November 19, 2013 6:09 pm
Updated: November 19, 2013 6:20 pm

Mayoral voters: Just who is Ford Nation?

Toronto council will hold a two day debate over the upcoming operating budget beginning Wednesday Jan. 29, 2014.

Kevin Van Paassen / The Globe and Mail

Recently Ipsos Reid undertook an analysis of the potential Toronto mayoral outcome if an election were held involving various candidates and scenarios. Scenario #2 of 3 scenarios was most instructive because it pitted current declared candidates – incumbent Mayor Rob Ford, Councillor Karen Stintz, Former Councillor and City Hall Budget Chief David Soknacki—and a potential candidate, John Tory, against each other on a ballot for Mayor. Each one of these candidates is noted for being either a conservative or progressive conservative candidate in terms of their budget and fiscal views.

As a result, the runoff is really between conservatives and gives a fair understanding of who would stick with Mayor Ford as core voters in an election of a common field of candidates. In essence, this provides insight into a base of voters who, up until recently, appear to stick to the Mayor regardless of his public controversies. Some could suggest that this base of voters is pretty close to being the “Ford Nation” the Mayor and his brother often talk about; however, it’s likely that the antics of the past week of diminished at least some of that support.

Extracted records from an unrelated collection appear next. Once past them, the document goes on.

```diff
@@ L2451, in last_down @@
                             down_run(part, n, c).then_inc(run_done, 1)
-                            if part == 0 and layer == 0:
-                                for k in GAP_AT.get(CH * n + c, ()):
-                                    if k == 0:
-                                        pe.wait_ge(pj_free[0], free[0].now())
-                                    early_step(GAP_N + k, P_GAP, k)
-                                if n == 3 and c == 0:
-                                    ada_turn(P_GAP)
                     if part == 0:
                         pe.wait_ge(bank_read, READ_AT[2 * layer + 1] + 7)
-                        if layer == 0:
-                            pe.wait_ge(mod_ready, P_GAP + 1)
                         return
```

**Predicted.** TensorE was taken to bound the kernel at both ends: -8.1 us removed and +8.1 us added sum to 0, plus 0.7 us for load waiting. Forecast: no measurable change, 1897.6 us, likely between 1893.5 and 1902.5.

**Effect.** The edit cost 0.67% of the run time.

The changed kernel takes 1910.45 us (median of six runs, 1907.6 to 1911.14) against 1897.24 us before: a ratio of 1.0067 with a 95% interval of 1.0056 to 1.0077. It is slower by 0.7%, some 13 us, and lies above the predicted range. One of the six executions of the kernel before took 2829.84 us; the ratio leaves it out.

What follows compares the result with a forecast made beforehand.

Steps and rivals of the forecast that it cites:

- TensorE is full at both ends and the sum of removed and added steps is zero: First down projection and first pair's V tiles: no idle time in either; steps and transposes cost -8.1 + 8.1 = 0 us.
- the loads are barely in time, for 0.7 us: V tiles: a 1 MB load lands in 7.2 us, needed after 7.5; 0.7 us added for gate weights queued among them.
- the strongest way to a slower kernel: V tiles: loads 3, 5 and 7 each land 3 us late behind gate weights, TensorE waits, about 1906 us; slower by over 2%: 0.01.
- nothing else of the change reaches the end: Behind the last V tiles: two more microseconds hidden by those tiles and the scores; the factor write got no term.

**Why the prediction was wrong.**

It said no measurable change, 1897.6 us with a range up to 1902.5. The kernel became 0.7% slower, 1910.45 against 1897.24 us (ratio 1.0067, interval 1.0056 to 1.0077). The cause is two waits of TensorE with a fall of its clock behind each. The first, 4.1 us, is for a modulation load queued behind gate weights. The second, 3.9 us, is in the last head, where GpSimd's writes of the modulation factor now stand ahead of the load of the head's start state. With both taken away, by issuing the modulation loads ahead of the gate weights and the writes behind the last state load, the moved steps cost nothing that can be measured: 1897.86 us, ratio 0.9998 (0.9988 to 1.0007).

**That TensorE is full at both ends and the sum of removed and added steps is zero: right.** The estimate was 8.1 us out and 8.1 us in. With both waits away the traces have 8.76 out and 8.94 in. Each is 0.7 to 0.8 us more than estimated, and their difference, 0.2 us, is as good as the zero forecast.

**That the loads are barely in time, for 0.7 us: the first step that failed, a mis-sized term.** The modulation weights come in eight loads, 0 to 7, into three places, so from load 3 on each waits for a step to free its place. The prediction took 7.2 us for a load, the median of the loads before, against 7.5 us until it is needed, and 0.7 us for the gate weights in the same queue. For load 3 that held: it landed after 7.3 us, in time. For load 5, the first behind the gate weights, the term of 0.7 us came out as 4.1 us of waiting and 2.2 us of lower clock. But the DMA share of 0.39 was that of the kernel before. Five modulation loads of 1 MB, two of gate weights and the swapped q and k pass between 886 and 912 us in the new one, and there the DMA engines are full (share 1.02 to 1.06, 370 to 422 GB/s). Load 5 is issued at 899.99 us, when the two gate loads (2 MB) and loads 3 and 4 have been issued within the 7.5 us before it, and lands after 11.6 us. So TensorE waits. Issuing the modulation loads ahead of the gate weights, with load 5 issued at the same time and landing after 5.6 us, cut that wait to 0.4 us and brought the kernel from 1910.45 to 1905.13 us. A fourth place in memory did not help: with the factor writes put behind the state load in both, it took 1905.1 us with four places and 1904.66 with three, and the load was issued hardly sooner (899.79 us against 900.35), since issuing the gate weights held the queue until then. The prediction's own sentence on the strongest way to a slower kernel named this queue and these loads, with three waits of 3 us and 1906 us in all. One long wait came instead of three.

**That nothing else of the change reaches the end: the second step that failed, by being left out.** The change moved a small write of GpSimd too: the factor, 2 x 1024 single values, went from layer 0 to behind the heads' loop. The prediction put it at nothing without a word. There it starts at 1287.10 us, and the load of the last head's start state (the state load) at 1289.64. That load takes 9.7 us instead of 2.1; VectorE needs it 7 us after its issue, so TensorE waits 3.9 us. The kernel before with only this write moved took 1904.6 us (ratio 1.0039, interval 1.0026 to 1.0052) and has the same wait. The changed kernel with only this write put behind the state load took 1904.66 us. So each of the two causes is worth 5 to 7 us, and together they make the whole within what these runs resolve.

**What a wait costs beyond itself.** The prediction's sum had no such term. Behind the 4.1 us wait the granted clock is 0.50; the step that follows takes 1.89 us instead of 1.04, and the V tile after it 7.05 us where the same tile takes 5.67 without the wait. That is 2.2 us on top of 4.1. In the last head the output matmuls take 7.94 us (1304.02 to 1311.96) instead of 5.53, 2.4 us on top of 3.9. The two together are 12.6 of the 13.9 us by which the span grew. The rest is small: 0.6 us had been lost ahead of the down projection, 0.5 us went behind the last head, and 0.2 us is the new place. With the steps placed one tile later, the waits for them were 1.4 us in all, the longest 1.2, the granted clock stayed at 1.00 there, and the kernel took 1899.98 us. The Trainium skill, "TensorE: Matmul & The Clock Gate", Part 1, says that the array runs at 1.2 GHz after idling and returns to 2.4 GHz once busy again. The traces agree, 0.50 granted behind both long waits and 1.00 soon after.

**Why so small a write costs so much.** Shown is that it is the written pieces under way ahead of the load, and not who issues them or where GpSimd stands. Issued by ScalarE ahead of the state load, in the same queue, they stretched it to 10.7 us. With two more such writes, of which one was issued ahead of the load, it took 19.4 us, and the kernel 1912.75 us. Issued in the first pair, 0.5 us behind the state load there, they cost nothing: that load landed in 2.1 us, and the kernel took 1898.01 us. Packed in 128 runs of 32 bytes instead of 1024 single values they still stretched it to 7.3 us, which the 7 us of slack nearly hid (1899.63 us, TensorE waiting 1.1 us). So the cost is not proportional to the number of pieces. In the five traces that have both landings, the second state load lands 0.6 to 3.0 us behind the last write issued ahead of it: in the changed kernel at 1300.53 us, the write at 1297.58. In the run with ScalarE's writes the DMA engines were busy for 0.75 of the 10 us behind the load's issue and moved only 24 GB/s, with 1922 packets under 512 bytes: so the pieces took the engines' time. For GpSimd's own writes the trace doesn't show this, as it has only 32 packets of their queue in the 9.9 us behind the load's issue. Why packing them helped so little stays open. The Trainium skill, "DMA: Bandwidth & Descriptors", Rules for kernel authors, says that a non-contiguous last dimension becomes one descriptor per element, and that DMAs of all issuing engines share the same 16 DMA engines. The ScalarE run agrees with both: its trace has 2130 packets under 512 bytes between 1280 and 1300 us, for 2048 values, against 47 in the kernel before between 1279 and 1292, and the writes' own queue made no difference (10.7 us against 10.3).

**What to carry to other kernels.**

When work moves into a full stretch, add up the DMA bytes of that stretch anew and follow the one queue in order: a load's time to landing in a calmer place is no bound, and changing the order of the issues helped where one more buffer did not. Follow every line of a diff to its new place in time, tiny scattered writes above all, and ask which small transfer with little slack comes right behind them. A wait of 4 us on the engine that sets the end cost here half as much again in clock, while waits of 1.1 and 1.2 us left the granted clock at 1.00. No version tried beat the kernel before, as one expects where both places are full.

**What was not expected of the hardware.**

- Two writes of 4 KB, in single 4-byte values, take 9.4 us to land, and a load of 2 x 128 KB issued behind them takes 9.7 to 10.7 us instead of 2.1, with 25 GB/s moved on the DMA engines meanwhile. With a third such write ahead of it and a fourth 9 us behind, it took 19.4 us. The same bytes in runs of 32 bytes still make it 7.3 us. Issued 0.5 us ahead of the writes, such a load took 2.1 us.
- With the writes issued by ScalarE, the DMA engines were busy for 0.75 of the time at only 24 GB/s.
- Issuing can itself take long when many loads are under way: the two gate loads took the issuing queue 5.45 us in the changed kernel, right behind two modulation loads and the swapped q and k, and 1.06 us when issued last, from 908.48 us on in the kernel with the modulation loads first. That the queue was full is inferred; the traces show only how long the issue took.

All of the following numbers were gleaned from the opinion polling research just conducted among 655 Torontonians.

What’s striking about this is the geography of his support where Etobicoke is not where is highest degree of voters are located: York/East York (30 per cent) is followed by Scarborough (27 per cent), North York (22 per cent) and Etobicoke at 16 per cent – and with the old City of Toronto/downtown at 16 per cent.

In the scenario analyzed, the base of voters that stick with Mayor Rob Ford are as follows:

Size of voter commitment:
22 per cent

Geographic area in Toronto:
York/East York: 30 per cent followed by Scarborough: 27 per cent, North York: 22 per cent, Etobicoke: 16 per cent and old City of Toronto/downtown: 16 per cent.

Income distribution:
$40,000 – $59,000: 28 percent followed by those under $40,000: 26 per cent, $60,000 – $100,000 and 21 per cent and $100,000 + 13 per cent.

Male 26 per cent / Female 17 per cent.

With children 18 per cent/no children 22 per cent.

18-34 years old: 22 per cent, 35-54 years old: 20 per cent and 55+ years old 24 per cent.

Less than high school: 44 per cent, high school: 28 per cent, post secondary: 26 per cent and university: 17 per cent.

It should be noted that when Olivia Chow is added to the balance with all of the above candidates Mayor Ford’s support holds steady at 20 per cent – just down from 22 per cent in scenario #2.

In scenario #1 and that listed just the current declared candidates – Mayor Ford, Councillor Karen Stintz, former Councillor and City Hall budget chief David Soknacki – Mayor Ford’s support is at 24 per cent. This compares with scenario #2 where voter support is 22 per cent and scenario #3 where support is at 20 per cent. As such, the range of base voter support for the Mayor, as of approximately 10 days ago, range anywhere between 20 per cent and 24 per cent but could likely be pegged in the middle at 22 per cent given a “conservative” field to choose from on a ballot. There was no apparent shift in the demographics that was statistically relevant under any of these scenarios.

It should be noted that on each scenario Mayor Ford lost to another mayoral candidate by no less than 16 points Olivia Chow (36 per cent) and as high as 21 points (John Tory at 41 per cent).

John Wright is the Senior Vice President, Strategic Public Affairs Research and Managing Director at Ipsos Global Public Affairs.